I was saddened at the weekend when I was alerted via Twitter that most of Newcastle-upon-Tyne’s libraries were under threat. On 10th November, both local papers, the Journal and the Evening Chronicle, carried detailed articles by Adrian Pearson in which we were told that”The vast majority of Newcastle’s 18 libraries will either be closed down or handed over to community groups as city chiefs set out £90m of cuts over the next three years. Only the newly-rebuilt city centre library is said to be safe from the axe.” One of the comments led me to a transcript of a Radio Four Today Programme interview from earlier in the year with Tony Durcan, head of Newcastle’s libraries, in which he “gave, at best, lukewarm support for the universal need for paid and qualified library staff”, offering the opinion that library work was “not brain surgery”. Well, other than brain surgery, nothing is, and it doesn’t hold out much hope for the libraries if this is the attitude of the boss.
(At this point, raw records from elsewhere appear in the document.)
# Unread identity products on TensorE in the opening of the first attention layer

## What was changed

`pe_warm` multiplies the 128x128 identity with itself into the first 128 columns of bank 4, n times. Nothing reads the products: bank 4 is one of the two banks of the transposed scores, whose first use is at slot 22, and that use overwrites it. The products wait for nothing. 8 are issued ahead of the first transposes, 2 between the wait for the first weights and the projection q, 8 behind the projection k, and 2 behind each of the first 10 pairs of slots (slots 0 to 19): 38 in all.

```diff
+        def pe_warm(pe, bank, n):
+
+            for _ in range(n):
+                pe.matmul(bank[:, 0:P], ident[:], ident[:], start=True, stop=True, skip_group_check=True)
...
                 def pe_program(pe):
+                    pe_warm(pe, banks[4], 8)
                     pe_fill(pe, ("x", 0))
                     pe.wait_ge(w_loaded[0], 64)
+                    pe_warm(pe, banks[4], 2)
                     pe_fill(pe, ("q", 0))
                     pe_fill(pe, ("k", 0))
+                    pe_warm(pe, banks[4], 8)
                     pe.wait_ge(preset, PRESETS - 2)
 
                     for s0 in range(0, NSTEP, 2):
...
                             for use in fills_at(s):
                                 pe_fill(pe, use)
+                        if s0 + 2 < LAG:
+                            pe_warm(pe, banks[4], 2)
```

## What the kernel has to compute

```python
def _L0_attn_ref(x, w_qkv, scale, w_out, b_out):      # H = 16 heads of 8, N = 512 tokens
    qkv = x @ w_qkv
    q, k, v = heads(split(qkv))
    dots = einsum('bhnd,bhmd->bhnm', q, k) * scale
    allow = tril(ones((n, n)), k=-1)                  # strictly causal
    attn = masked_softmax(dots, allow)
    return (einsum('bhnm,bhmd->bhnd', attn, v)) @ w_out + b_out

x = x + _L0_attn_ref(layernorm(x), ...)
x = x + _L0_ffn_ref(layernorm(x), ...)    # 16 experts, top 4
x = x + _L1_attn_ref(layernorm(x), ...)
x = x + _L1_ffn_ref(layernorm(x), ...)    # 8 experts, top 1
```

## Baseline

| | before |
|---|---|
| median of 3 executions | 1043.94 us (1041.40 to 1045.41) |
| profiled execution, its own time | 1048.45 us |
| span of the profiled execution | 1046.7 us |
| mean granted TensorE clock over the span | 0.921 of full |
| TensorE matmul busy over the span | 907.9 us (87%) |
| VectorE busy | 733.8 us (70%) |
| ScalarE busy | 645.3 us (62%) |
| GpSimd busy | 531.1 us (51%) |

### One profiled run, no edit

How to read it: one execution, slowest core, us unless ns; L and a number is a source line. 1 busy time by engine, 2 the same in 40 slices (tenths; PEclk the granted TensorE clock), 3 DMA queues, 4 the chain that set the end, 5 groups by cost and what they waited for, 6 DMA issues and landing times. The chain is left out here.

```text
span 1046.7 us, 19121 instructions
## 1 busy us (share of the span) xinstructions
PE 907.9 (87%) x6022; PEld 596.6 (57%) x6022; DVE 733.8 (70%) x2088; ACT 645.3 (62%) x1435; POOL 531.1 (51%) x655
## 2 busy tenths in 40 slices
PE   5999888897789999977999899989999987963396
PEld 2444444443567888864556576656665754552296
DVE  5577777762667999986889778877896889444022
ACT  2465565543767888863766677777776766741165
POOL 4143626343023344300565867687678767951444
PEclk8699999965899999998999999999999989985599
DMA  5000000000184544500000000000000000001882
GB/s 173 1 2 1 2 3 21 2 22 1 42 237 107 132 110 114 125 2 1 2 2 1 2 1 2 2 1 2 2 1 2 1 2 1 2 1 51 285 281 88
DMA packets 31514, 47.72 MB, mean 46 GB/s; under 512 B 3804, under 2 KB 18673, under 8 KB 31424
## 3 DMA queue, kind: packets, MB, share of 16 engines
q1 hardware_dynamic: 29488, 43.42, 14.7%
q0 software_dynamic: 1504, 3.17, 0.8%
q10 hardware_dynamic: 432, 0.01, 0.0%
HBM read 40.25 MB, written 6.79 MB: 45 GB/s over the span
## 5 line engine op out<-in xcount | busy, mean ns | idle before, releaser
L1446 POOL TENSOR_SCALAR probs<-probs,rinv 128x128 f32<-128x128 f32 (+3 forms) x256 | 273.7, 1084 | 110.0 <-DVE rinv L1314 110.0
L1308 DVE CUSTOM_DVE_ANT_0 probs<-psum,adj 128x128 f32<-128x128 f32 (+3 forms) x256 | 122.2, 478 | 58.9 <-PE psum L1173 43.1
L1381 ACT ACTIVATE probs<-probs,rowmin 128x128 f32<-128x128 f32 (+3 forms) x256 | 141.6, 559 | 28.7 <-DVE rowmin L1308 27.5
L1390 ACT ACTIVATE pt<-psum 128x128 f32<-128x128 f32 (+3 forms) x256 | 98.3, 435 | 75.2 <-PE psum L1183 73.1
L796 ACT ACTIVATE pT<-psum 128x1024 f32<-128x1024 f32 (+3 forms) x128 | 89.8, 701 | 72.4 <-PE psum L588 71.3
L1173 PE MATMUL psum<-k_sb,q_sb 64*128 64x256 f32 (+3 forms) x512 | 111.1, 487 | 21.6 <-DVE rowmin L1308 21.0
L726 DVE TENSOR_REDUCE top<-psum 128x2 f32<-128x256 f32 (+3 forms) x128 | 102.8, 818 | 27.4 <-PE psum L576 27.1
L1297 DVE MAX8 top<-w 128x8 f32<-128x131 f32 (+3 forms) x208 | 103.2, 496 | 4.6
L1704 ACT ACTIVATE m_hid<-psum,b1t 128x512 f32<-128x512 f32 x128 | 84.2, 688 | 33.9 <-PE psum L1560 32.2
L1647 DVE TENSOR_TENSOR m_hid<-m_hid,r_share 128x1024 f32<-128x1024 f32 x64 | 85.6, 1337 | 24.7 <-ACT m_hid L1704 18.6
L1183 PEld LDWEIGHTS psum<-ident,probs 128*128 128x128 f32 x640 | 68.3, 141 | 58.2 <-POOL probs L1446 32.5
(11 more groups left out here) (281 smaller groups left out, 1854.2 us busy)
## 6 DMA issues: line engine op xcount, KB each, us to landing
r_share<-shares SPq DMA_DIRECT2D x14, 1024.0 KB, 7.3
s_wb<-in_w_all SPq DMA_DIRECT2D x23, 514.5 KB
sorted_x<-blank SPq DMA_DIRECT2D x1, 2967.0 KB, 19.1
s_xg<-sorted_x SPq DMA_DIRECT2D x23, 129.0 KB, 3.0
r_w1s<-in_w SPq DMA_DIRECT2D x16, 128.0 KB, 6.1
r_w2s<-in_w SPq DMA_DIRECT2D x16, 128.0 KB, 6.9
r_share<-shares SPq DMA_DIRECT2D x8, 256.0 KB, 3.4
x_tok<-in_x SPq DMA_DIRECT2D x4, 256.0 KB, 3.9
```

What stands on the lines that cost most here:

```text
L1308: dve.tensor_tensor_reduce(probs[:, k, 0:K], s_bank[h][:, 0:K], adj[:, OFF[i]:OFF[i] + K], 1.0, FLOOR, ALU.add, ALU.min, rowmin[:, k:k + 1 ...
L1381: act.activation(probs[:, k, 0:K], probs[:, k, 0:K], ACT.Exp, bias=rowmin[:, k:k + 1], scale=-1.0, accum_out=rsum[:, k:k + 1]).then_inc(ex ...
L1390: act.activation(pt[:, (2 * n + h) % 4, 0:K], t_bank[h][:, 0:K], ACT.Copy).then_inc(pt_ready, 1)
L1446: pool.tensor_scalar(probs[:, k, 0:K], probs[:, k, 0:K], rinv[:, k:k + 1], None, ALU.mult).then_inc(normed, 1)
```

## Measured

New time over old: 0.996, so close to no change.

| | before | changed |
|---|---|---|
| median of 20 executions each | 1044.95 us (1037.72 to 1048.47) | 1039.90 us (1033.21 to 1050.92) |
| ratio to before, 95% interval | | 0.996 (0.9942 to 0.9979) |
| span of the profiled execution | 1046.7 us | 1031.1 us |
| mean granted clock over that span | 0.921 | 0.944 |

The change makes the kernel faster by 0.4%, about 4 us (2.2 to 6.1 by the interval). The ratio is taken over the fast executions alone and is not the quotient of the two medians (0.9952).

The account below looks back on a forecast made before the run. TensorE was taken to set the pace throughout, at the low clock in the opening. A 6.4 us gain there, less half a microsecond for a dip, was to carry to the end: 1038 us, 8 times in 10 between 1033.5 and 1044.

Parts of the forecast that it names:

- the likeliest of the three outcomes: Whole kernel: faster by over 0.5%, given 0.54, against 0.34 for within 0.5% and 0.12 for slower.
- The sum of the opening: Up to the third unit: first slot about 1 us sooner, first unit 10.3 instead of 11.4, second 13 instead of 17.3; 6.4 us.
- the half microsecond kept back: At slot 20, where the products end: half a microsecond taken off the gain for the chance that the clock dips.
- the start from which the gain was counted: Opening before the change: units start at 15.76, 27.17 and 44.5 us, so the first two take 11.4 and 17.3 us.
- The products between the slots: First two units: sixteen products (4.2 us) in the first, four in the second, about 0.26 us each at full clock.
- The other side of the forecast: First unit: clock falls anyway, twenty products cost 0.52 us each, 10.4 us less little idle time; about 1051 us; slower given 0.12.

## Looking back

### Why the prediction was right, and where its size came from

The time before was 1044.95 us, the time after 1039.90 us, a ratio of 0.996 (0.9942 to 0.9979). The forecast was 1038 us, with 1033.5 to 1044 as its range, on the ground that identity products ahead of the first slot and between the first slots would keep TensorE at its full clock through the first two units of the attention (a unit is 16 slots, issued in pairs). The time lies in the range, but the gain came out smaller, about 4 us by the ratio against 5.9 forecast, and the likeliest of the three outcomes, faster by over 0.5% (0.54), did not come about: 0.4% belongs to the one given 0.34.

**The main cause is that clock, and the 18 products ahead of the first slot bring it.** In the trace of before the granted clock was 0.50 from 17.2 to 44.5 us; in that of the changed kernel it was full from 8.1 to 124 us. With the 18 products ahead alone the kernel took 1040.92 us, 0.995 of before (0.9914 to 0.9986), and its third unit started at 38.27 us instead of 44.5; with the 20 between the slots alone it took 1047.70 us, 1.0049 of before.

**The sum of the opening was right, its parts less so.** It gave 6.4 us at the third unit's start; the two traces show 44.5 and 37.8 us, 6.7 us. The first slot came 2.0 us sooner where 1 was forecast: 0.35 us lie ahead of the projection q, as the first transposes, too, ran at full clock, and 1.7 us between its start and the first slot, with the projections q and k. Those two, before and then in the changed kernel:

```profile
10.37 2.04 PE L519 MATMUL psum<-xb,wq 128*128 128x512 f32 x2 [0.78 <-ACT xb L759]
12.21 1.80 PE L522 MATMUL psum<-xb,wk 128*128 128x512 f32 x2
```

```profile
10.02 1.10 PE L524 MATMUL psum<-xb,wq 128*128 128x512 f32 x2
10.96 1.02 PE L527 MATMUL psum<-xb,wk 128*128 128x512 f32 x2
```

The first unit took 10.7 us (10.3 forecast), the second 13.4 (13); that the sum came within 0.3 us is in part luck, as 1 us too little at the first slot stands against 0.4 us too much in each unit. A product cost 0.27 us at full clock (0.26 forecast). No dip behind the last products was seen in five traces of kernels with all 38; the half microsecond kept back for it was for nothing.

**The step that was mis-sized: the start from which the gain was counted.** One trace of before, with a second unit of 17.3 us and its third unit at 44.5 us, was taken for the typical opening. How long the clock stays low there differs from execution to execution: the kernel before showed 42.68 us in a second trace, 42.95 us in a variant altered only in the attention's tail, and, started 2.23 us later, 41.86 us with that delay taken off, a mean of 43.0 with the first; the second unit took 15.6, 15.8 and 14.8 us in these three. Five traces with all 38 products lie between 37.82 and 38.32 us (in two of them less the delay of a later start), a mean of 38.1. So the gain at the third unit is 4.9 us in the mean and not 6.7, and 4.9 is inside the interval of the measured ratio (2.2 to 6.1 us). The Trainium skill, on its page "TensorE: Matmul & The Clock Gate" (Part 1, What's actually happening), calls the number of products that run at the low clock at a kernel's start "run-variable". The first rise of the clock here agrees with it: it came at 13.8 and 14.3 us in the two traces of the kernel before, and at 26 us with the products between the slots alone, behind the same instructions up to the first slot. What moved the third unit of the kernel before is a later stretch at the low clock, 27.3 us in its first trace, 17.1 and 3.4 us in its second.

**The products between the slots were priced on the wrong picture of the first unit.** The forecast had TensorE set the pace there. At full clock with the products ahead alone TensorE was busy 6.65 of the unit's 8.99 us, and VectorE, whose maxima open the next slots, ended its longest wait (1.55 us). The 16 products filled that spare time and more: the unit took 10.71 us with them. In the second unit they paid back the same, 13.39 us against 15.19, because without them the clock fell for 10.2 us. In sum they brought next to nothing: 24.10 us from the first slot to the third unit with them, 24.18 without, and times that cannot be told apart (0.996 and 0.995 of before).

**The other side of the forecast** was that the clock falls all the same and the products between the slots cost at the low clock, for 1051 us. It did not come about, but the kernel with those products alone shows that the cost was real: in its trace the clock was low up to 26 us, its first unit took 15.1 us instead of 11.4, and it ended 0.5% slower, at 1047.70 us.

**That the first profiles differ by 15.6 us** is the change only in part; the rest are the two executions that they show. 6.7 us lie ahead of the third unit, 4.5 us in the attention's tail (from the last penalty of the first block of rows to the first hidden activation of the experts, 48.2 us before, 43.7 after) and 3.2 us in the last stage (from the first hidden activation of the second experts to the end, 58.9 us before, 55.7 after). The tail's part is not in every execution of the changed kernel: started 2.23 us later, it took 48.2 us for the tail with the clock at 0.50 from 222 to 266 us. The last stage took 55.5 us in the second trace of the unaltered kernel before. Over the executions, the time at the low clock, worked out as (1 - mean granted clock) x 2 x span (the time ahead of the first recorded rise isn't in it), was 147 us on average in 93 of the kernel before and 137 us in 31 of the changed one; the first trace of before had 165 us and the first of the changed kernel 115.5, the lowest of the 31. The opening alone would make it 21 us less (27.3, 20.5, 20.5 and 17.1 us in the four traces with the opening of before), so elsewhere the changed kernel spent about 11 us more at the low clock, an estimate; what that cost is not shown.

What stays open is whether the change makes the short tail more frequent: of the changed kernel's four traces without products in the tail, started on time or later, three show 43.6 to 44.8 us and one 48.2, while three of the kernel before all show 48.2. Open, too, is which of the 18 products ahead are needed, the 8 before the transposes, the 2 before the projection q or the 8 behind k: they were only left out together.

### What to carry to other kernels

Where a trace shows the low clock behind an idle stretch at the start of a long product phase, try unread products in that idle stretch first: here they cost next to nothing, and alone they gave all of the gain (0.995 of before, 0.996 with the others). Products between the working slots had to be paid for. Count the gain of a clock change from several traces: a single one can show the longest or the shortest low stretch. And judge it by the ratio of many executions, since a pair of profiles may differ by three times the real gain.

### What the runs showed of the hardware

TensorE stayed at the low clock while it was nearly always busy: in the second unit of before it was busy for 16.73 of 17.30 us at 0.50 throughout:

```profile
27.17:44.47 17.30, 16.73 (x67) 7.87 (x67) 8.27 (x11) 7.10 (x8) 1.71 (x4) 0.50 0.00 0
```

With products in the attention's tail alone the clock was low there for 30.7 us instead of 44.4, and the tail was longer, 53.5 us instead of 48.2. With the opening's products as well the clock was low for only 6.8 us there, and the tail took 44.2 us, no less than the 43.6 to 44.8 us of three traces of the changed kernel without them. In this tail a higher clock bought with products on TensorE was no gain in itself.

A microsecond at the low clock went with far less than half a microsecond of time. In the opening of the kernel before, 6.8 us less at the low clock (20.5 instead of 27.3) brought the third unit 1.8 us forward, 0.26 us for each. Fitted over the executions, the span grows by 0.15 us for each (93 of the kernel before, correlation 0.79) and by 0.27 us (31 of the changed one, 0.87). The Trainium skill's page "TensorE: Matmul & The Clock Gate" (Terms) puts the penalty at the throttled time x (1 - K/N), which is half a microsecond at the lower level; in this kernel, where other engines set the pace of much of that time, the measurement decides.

More hopeful is a pre-emptive campaign against the move by authors such as Alan Gibbons, Philip Pullman and Children’s Laureate Julia Donaldson which has been covered in the Bookseller, BBC News, and the Guardian. Local anti-cuts campaign Coalition of Resistance is also taking up the fight.
So how does this relate to Things 20 and 22? Well, Thing 22 was about volunteering in which I stated my opposition to job substitution and handing libraries over to community groups in this way. Thing 20 was about Library Routes, and part of the post I wrote in 2010 for that project said of a library I visited as a child “I was intrigued by all the Browne tickets and wondered how on earth they ever found mine (especially as they seemed to be in a different place each time). The only time I remember asking for help was when we had a kitchen planning project for Cookery and the person I asked took me straight to the right shelf which I thought was very clever.” You’ve guessed, that is one of the libraries on Newcastle’s little list. My family lived in Fenham between 1968, when I was 11, and 1973. To go back to the Evening Chronicle article, I read that “Fenham’s library is one of those with an uncertain future. Mark Johnson, 85, a retired police officer, said he goes to the library three or four times a week to read the newspapers. He has been using the service for 40 years. “I’m very disappointed. They got rid of the pool too. I think it would have a very big impact on people around here.”” I must have overlapped with Mr Johnson, perhaps we queued up at the counter together and marvelled at the way the library staff could always find our tickets?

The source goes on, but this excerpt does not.